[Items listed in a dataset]
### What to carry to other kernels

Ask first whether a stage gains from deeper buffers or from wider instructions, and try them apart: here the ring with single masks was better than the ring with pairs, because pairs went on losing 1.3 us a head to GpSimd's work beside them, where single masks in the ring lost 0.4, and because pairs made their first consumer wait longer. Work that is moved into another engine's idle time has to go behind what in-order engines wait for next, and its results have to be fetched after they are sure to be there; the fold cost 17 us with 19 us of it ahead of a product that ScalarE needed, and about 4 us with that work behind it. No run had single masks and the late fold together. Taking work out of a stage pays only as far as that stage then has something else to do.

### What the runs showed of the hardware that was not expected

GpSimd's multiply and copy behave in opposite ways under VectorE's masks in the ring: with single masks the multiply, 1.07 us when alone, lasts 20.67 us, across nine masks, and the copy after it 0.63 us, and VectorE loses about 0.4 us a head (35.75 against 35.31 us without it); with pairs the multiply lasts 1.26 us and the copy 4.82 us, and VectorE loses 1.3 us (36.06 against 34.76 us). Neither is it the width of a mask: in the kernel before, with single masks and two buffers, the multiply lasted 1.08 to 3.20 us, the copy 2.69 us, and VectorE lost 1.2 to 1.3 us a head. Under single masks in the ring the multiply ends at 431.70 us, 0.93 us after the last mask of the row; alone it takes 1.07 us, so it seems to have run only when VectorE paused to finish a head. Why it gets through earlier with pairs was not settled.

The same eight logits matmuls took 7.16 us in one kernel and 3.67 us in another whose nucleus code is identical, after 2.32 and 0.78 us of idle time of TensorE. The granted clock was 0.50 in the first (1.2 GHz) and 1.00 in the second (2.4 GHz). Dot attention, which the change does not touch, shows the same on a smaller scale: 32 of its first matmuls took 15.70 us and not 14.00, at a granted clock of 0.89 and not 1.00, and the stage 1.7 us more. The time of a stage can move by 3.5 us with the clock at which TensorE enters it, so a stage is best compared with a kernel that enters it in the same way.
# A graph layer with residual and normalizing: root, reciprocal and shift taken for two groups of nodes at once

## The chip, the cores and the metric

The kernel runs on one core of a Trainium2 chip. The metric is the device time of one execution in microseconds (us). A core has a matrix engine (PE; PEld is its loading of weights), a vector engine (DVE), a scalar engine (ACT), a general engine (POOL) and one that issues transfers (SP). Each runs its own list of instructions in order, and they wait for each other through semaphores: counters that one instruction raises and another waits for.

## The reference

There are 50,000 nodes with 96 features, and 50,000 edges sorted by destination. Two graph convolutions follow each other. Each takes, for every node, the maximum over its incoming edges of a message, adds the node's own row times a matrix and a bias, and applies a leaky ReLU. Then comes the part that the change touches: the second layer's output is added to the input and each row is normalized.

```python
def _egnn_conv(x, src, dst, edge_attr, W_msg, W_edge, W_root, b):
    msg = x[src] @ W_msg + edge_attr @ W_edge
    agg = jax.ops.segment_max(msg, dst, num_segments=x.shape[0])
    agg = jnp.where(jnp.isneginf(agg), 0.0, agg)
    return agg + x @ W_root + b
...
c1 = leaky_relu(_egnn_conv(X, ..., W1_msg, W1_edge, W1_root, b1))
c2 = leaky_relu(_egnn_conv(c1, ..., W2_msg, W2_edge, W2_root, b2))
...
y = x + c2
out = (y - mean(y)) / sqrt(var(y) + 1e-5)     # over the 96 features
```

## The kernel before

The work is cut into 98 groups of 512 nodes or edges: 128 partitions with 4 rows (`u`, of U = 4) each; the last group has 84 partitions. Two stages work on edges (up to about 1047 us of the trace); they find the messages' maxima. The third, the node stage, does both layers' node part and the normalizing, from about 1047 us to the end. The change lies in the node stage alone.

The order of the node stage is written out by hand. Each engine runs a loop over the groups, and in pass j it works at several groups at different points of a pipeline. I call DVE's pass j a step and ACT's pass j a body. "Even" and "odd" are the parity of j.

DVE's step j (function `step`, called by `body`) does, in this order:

[WHAT TO DO]
Go through the entries above and copy out every line that includes the word "normalizing".

[ANSWER FOR THIS EXERCISE]
# A graph layer with residual and normalizing: root, reciprocal and shift taken for two groups of nodes at once
The work is cut into 98 groups of 512 nodes or edges: 128 partitions with 4 rows (`u`, of U = 4) each; the last group has 84 partitions. Two stages work on edges (up to about 1047 us of the trace); they find the messages' maxima. The third, the node stage, does both layers' node part and the normalizing, from about 1047 us to the end. The change lies in the node stage alone.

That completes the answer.